La ministra de Transición Ecológica, Teresa Ribera, ha anunciado este martes que el Gobierno central iniciará las actuaciones para devolver a la legalidad el paseo marítimo de Marbella, construido al margen de la ley por el Ayuntamiento en 1992, entonces gestionado por el GIL.

La ministra ha señalado en una respuesta a una interpelación que le he dirigido la alcaldesa y senadora, Ángeles Muñoz, en la Cámara Alta sobre los proyectos de estabilización del litoral que el Gobierno central actuará de forma subsidiaria -la Administración central impulsará las obras y después trasladará el coste al Ayuntamiento- tras constatar que el Consistorio ha evitado actuar para recuperar la legalidad de uno de los emplazamientos más transitados del municipio. La actuación servirá para cumplir con una sanción de la década de los noventa contra el Ayuntamiento por la construcción ilegal.

«Después de todo este tiempo y sin haber acometido esa remodelación para recuperar la legalidad de ese espacio, lo haremos nosotros», ha señalado la ministra, que ha apelado a la «voluntad» de Muñoz para colaborar en las actuaciones.

«No hay nada mejor que cumplir las normas y velar por el interés general de cara a satisfacer los intereses de los vecinos. Es una buena actuación porque resolveremos un problema que lleva más de 30 años desde su construcción ilegal y que sigue coleando. Nos interesa trabajar juntas desde la legalidad», ha apuntado Ribera, que ha acusado a Muñoz de «querer olvidar» la sanción a la que tiene que hacer frente el Consistorio. La ministra ha apuntado que las actuaciones para devolver el paseo marítimo a la legalidad podría comenzar en verano.

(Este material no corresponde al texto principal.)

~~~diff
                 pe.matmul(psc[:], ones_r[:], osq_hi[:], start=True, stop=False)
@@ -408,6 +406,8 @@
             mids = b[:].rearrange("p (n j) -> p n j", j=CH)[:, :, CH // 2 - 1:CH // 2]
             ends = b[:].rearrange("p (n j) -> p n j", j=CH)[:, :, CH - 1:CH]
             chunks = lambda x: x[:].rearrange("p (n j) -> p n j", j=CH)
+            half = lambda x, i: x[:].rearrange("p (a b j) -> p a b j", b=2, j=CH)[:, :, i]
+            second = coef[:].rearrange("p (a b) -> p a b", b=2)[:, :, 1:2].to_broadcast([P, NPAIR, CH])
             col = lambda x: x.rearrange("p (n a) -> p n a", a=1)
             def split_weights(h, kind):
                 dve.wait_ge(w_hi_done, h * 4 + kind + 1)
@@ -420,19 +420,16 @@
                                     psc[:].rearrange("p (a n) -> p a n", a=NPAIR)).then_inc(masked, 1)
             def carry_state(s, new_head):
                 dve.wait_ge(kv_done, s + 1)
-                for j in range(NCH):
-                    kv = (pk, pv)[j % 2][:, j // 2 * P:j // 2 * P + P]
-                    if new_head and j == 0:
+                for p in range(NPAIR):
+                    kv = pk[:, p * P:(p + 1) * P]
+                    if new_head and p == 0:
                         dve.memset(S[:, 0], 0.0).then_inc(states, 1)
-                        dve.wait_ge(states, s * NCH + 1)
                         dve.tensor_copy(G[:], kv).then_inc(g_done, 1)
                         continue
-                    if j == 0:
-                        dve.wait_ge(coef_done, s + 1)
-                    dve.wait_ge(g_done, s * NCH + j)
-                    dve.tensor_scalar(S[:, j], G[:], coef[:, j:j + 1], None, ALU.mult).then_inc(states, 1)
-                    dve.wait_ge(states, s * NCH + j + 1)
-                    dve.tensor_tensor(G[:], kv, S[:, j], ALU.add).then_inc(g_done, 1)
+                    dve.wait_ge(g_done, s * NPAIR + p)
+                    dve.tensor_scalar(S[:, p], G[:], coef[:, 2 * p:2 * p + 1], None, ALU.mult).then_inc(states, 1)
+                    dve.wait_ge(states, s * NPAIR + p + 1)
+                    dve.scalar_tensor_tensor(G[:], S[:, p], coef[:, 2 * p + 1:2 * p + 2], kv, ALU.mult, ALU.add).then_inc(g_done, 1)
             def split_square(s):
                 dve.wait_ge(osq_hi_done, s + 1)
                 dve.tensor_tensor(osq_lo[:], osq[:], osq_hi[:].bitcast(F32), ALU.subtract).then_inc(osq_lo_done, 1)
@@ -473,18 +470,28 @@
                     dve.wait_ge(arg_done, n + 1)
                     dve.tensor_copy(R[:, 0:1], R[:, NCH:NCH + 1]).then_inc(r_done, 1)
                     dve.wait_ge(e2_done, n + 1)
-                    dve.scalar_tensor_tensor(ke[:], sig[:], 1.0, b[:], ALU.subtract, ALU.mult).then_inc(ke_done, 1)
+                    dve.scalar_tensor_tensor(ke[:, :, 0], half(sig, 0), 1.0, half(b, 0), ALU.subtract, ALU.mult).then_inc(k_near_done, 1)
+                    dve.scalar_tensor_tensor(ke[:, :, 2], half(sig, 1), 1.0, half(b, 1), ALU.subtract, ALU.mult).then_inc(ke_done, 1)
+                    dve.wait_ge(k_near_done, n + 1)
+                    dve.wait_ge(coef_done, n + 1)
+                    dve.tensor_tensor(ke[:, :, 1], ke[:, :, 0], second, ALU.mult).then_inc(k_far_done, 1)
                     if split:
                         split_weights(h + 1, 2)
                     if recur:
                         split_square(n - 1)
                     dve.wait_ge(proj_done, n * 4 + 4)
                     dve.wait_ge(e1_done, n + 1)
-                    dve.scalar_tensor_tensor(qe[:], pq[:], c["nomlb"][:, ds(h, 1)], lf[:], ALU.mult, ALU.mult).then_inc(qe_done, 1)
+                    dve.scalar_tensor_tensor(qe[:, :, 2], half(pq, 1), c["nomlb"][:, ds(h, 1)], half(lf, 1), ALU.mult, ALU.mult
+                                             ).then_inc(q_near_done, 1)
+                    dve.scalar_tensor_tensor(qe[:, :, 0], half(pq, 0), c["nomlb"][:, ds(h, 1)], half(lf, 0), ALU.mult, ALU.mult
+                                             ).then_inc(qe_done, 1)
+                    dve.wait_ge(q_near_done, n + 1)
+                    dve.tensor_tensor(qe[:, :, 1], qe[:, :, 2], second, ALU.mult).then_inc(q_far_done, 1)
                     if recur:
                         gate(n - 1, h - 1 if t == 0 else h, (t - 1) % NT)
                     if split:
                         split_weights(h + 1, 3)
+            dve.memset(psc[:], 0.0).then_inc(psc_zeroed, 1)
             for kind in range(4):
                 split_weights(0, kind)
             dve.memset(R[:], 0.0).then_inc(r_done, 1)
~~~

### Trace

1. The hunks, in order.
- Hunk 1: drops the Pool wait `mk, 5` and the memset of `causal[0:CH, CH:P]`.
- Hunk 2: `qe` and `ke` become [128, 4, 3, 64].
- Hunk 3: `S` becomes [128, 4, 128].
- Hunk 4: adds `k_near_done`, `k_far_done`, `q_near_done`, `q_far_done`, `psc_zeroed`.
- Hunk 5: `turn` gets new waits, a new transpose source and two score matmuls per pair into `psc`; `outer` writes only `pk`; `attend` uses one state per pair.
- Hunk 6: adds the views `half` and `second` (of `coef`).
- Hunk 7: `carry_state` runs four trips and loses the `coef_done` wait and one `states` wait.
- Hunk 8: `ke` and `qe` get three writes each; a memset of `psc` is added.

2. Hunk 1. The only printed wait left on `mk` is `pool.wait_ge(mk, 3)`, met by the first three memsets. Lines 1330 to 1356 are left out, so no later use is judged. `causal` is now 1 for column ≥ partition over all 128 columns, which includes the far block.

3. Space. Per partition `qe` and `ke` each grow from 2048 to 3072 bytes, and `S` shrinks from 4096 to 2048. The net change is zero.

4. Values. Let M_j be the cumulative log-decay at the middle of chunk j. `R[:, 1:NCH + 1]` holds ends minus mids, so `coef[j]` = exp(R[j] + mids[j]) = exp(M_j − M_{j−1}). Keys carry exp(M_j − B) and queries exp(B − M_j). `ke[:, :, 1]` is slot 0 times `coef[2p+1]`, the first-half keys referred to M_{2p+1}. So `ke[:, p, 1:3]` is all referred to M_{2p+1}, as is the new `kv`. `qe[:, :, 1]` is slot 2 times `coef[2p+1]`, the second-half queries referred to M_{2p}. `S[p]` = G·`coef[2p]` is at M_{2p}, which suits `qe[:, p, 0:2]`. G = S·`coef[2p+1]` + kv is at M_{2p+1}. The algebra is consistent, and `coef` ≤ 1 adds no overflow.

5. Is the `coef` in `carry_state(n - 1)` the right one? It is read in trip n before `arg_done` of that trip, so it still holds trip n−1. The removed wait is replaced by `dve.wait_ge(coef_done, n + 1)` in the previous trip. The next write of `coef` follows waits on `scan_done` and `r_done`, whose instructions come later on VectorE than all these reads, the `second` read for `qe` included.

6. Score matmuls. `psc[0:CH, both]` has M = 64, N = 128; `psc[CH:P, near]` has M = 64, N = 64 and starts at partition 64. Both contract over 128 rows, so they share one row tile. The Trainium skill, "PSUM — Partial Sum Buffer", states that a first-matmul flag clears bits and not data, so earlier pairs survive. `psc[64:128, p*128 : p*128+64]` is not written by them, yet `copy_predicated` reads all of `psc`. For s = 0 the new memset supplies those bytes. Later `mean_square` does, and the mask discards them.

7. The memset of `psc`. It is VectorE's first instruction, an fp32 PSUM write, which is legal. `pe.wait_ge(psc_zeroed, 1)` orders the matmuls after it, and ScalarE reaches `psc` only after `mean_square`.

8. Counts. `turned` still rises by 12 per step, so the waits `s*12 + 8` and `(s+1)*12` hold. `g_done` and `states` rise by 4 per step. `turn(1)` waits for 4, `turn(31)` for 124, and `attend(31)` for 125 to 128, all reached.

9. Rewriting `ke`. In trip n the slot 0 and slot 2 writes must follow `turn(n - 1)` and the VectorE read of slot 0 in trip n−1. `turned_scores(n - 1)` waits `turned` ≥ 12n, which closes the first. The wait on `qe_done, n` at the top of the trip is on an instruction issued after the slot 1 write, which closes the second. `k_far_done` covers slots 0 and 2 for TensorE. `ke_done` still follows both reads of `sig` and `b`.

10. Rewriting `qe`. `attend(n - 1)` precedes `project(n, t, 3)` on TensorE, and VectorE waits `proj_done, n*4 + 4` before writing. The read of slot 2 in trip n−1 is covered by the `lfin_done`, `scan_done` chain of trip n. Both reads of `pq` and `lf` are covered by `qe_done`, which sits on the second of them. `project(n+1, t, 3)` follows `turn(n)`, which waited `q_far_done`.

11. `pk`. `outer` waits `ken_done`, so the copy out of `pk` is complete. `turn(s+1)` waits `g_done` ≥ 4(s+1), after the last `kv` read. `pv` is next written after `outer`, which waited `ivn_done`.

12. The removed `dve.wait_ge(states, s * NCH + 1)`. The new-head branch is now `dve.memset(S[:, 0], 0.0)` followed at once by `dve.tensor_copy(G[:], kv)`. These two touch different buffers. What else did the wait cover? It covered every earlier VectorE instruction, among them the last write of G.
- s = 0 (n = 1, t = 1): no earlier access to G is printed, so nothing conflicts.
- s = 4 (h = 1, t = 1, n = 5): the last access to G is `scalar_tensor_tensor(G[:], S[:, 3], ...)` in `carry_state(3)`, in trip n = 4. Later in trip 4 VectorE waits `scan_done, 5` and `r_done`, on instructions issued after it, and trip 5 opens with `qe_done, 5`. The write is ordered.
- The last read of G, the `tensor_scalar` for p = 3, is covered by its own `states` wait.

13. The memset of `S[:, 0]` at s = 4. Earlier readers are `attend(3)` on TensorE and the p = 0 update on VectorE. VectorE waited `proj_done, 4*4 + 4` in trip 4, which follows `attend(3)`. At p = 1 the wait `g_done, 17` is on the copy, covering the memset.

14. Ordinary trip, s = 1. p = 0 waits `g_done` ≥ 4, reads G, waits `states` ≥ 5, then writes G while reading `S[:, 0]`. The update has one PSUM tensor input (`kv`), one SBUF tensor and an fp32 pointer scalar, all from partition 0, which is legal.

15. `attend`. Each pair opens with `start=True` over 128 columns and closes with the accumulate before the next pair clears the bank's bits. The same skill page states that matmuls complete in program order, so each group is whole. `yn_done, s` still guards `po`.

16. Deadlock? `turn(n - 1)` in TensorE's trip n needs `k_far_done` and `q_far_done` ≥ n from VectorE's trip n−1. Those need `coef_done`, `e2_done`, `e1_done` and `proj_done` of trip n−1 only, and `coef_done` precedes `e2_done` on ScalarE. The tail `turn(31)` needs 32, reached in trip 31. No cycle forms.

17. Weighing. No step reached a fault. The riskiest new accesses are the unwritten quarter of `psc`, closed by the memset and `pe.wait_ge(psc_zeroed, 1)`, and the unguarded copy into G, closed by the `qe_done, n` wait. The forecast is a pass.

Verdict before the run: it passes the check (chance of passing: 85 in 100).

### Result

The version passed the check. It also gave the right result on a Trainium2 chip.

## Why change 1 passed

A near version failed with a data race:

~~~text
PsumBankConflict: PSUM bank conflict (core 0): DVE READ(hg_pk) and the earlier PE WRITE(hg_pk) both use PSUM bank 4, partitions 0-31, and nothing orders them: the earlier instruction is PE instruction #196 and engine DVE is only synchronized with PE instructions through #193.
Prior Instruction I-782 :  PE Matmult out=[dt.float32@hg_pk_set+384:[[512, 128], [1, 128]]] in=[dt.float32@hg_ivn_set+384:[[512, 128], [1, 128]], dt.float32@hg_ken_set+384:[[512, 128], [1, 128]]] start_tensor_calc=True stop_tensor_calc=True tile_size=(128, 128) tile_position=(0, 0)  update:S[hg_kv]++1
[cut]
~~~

La alcaldesa ha asegurado que la gestión del GIL «es pasado». «¿Cómo va a decir usted que, para regenerar la playa, echará abajo el paseo marítimo? Eso es no entender», ha indicado la alcaldesa, que ha criticado al asesor que ha preparado la intervención de la ministra y del que la regidora ha señalado «que no tiene ni idea de lo que es Marbella». 

«Los que me preparan notas velan por la legalidad y tienen memoria, algo que es muy importante para velar por el interés general», ha respondido la ministra.

El Ayuntamiento empezó a construir el Paseo Marítimo en el verano de 1992 careciendo de autorizaciones, por lo que en septiembre de aquel año se abrió un expediente sancionador contra el Consistorio.

El expediente se resolvió al año siguiente con una multa al Ayuntamiento de 1,2 millones de euros además de la obligación de tener que restituir la legalidad alterada con las actuaciones.

La multa pasó a apremió en diciembre de 1998 después de que el Tribunal Supremo confirmara la resolución sancionadora dictada por el Consejo de Ministros.